Deferred maintenance… forever: The basic cost of operating a building—taxes, insurance, and compliance alone—may exceed the rent roll an owner is able to get. That’s before the cost of any capital-intensive repairs and maintenance. Need a new roof? If a landlord can’t recoup the investment for a big repair in rent or eventually in the asset itself (to bullet #1), there is no financial reason to do it.
Vacancies preferred: These acts may only exacerbate the supply problem. It may make more financial sense to just let a unit sit vacant. And that’s what a lot of rent-stabilized landlords have decided to do. A REBNY survey of small landlords of rent-stabilized apartments report 25% of their units are vacant, and 1/3 cited “economic infeasibility” of unit improvements after a long tenancy as a reason for continued vacancies.

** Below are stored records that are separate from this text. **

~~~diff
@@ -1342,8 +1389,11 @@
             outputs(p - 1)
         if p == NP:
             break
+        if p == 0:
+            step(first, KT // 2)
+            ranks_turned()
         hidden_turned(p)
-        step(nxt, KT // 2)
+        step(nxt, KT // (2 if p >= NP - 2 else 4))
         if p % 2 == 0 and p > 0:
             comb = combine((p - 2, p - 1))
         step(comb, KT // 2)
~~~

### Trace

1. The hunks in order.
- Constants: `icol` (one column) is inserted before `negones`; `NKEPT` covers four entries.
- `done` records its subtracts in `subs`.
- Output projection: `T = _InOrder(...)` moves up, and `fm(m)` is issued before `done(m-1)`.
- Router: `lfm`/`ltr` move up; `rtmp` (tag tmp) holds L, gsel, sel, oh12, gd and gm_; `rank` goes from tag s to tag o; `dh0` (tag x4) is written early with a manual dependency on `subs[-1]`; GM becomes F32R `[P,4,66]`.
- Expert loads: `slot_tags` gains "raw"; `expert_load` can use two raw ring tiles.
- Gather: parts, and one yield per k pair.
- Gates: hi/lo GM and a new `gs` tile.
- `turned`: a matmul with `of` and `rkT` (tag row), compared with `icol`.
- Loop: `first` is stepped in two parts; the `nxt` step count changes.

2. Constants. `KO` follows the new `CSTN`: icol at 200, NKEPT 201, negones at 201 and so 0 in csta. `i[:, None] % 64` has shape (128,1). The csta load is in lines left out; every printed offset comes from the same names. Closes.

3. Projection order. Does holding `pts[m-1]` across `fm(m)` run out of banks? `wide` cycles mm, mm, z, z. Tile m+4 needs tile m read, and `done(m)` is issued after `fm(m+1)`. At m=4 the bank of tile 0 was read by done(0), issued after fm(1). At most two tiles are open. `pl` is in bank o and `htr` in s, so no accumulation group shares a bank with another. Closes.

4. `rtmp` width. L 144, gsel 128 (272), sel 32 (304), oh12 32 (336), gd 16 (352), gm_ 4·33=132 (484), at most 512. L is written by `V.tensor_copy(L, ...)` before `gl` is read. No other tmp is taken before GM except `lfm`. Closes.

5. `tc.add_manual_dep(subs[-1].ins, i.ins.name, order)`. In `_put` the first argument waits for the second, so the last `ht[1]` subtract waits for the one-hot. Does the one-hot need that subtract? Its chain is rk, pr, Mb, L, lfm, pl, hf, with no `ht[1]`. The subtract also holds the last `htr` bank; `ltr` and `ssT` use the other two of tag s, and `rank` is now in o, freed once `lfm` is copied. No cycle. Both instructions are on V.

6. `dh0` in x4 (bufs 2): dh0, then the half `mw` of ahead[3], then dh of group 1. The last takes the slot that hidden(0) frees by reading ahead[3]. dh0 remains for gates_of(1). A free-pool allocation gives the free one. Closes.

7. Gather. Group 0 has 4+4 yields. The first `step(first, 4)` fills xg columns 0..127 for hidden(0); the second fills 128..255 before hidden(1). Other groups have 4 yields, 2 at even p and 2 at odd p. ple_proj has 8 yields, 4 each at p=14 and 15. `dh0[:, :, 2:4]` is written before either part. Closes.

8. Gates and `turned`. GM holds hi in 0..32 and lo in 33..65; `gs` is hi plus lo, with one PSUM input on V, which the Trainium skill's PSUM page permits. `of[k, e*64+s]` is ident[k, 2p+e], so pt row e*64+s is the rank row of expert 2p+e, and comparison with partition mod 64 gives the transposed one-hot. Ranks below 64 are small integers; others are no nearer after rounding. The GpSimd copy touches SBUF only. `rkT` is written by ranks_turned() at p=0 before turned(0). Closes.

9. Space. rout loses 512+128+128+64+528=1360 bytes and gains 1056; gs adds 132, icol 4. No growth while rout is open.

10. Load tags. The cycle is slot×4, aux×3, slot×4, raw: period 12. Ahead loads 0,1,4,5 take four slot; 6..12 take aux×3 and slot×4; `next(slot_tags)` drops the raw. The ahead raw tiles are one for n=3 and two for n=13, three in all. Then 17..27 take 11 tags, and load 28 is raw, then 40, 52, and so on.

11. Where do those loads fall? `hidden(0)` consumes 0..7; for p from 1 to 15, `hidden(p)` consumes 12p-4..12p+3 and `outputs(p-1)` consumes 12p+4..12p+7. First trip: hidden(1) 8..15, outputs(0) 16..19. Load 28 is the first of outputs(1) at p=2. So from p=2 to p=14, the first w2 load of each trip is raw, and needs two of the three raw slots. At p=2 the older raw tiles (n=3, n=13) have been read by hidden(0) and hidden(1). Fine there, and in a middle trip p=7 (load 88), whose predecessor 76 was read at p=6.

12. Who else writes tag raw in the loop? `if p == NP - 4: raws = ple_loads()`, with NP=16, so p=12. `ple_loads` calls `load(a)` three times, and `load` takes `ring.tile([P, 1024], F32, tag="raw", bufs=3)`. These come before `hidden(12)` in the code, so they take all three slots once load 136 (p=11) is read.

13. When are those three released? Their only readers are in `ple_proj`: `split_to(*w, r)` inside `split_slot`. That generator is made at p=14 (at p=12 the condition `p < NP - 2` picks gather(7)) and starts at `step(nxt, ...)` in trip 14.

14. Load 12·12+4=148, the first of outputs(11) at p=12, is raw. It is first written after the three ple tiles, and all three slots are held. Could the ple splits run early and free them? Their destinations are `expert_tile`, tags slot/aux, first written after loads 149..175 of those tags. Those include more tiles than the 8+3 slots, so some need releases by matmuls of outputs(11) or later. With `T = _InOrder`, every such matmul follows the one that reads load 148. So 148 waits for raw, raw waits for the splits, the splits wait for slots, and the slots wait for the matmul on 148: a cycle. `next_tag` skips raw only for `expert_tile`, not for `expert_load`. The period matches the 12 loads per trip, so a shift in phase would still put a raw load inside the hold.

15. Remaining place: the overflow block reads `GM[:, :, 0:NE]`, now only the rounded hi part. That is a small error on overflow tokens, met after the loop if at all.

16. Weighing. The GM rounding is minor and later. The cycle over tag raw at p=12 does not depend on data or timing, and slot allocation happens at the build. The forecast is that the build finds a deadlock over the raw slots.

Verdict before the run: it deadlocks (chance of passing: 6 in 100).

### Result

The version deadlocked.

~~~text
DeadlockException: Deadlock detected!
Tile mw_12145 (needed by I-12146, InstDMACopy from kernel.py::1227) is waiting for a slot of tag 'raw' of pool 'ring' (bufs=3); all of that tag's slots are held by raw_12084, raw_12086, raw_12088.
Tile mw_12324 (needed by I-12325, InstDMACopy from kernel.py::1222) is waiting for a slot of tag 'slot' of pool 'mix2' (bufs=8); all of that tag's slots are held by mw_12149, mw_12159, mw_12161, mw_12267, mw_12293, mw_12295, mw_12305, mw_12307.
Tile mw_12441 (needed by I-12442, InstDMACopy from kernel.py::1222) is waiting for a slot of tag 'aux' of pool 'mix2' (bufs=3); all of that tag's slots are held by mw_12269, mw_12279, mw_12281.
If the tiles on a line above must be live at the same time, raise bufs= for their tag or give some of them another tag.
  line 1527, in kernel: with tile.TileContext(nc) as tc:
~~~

No profits = no new projects: No business owner is going to keep plodding along on a business model that can’t make money. Since 2020, California continues to fall 50% short of the 180,000 new units the state needs to solve its housing crisis. But all I hear from operators is that they don’t want to invest in a state that makes it so hard for them to be a landlord.
Just imagine if the price of gas or groceries was fixed this way. This could be one way to combat inflation, by capping prices. Instead, for every other sector, economic policy looks to lower prices through the principles of supply and demand—raising interest rates is designed to curb spending (lower demand), which in return lowers inflation.
So… what about housing supply?
Housing is different. You can’t just curb demand, unless the plan is to restrict population growth. So that leaves us with one answer: More supply.
Yet, in many of the same places where policy is pushing landlords out, building new inventory is also fraught with challenges. Not even mentioning permitting and zoning that creates a high barrier to building new housing, incentives haven’t caught up.
New York legislators let the 421-a tax abatement program lapse in 2022 because they considered it “too generous.” This was an incentive for developers to build affordable housing in new projects, and the Governor’s office estimates 30,000 units of housing in NYC are at risk as a result. A replacement initiative, 485x has been proposed to enable these projects to continue, but it still falls short in a few areas. Housing voucher programs were not created state-wide, which was a proposal that was supported by both tenant and real estate groups. Emily Goldstein, director of organizing and advocacy for the Association for Neighborhood and Housing Development lamented to The Real Deal that this should have been a “no brainer” and that “everyone who deals with housing supports this program.”
Balance is needed
The net-net is that in a system where most housing will continue to be privatized, legislators must work with housing providers to align on shared goals: access to safe and adequate housing.
The harder and more expensive the business of being a housing provider becomes, the less incentive an investor has, whether that’s in improving existing supply or creating new supply.